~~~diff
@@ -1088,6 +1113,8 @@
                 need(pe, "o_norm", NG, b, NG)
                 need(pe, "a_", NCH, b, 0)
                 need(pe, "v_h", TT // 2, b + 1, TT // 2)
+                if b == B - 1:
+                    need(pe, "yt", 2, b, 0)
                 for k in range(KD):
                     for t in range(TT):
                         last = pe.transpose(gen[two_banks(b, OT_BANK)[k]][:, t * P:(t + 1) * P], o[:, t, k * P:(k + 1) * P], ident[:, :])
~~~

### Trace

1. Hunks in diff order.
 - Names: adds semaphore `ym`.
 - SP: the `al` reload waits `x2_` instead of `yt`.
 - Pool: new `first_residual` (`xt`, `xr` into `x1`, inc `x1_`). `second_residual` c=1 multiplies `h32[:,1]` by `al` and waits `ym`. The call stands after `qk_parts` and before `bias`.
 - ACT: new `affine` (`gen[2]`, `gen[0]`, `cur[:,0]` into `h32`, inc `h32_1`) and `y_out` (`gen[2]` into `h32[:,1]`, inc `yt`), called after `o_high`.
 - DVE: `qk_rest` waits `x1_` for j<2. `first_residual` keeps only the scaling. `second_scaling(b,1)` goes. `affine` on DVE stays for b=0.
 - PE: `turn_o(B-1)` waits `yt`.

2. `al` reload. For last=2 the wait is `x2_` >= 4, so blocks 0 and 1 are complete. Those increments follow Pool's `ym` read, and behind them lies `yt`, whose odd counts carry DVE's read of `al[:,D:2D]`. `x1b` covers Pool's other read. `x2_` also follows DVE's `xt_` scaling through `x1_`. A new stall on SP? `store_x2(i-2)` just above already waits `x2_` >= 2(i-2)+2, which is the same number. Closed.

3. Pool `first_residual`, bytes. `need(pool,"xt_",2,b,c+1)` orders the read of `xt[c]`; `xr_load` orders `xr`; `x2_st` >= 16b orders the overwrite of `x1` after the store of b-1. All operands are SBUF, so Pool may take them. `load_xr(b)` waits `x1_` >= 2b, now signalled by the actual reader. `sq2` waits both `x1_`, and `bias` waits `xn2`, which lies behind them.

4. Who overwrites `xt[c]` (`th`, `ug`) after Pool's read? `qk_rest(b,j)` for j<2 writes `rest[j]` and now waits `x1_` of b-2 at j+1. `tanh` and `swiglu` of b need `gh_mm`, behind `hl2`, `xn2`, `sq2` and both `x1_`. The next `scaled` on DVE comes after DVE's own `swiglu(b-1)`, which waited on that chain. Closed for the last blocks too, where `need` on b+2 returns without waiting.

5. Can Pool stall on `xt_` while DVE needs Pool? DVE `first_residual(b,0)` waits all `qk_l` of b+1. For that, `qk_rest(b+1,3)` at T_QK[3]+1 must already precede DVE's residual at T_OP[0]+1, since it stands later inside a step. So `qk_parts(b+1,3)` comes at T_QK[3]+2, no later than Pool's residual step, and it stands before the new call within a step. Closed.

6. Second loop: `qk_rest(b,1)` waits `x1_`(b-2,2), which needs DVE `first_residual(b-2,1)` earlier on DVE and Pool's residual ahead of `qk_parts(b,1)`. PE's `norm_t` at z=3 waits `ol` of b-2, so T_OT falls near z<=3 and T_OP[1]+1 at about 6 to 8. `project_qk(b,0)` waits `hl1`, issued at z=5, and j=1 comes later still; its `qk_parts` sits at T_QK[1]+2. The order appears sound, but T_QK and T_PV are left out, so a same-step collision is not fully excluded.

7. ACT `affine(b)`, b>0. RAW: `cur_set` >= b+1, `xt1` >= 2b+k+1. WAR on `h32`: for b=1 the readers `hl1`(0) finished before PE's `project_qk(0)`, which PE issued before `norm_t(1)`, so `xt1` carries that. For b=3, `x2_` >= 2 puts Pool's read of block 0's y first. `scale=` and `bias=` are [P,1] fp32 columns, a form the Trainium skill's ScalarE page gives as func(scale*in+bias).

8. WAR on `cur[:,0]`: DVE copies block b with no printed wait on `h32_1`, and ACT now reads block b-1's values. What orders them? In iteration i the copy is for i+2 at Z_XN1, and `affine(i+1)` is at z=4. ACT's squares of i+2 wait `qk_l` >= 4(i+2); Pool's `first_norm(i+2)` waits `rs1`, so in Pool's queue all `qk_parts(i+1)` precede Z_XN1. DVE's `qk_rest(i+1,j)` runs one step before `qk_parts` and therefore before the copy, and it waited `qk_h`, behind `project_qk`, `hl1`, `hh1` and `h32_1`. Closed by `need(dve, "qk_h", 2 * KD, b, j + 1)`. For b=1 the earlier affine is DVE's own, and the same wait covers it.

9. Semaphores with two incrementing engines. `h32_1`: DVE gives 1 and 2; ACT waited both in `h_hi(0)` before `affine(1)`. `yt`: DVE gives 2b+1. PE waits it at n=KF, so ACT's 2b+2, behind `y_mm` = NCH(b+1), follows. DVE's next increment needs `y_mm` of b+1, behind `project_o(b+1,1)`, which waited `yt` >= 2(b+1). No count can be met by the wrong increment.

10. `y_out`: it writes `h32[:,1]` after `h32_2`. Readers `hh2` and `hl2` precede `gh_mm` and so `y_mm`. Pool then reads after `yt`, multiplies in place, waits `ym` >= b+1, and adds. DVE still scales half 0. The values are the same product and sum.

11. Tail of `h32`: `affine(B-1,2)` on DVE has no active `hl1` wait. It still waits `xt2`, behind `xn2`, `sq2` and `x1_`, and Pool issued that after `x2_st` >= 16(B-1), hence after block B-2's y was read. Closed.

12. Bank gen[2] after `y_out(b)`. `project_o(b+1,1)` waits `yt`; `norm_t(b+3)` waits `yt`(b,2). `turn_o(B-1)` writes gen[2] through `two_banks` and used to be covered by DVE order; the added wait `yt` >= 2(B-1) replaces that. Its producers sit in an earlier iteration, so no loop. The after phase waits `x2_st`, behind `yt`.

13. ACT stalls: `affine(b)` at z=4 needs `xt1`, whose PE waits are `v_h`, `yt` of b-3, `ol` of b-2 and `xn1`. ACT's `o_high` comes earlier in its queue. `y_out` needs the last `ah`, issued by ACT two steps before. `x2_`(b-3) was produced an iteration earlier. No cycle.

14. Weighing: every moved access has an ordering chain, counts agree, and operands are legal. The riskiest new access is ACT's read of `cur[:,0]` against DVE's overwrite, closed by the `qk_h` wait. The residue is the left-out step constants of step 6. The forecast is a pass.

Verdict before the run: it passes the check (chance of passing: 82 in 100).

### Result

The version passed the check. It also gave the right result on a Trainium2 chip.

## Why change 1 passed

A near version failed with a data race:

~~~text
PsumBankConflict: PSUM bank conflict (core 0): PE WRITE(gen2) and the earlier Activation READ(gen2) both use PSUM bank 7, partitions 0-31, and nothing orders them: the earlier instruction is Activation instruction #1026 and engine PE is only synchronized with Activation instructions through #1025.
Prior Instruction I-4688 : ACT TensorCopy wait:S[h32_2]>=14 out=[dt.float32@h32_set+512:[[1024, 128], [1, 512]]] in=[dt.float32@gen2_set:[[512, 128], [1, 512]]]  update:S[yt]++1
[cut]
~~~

+ + + + +

— To do —
If a line falls between the first line of the records and the line containing "lies behind them.", inclusive, repeat it exactly; leave out all others.

— Answer to this task —
~~~diff
@@ -1088,6 +1113,8 @@
                 need(pe, "o_norm", NG, b, NG)
                 need(pe, "a_", NCH, b, 0)
                 need(pe, "v_h", TT // 2, b + 1, TT // 2)
+                if b == B - 1:
+                    need(pe, "yt", 2, b, 0)
                 for k in range(KD):
                     for t in range(TT):
                         last = pe.transpose(gen[two_banks(b, OT_BANK)[k]][:, t * P:(t + 1) * P], o[:, t, k * P:(k + 1) * P], ident[:, :])
~~~

### Trace

1. Hunks in diff order.
 - Names: adds semaphore `ym`.
 - SP: the `al` reload waits `x2_` instead of `yt`.
 - Pool: new `first_residual` (`xt`, `xr` into `x1`, inc `x1_`). `second_residual` c=1 multiplies `h32[:,1]` by `al` and waits `ym`. The call stands after `qk_parts` and before `bias`.
 - ACT: new `affine` (`gen[2]`, `gen[0]`, `cur[:,0]` into `h32`, inc `h32_1`) and `y_out` (`gen[2]` into `h32[:,1]`, inc `yt`), called after `o_high`.
 - DVE: `qk_rest` waits `x1_` for j<2. `first_residual` keeps only the scaling. `second_scaling(b,1)` goes. `affine` on DVE stays for b=0.
 - PE: `turn_o(B-1)` waits `yt`.

2. `al` reload. For last=2 the wait is `x2_` >= 4, so blocks 0 and 1 are complete. Those increments follow Pool's `ym` read, and behind them lies `yt`, whose odd counts carry DVE's read of `al[:,D:2D]`. `x1b` covers Pool's other read. `x2_` also follows DVE's `xt_` scaling through `x1_`. A new stall on SP? `store_x2(i-2)` just above already waits `x2_` >= 2(i-2)+2, which is the same number. Closed.

3. Pool `first_residual`, bytes. `need(pool,"xt_",2,b,c+1)` orders the read of `xt[c]`; `xr_load` orders `xr`; `x2_st` >= 16b orders the overwrite of `x1` after the store of b-1. All operands are SBUF, so Pool may take them. `load_xr(b)` waits `x1_` >= 2b, now signalled by the actual reader. `sq2` waits both `x1_`, and `bias` waits `xn2`, which lies behind them.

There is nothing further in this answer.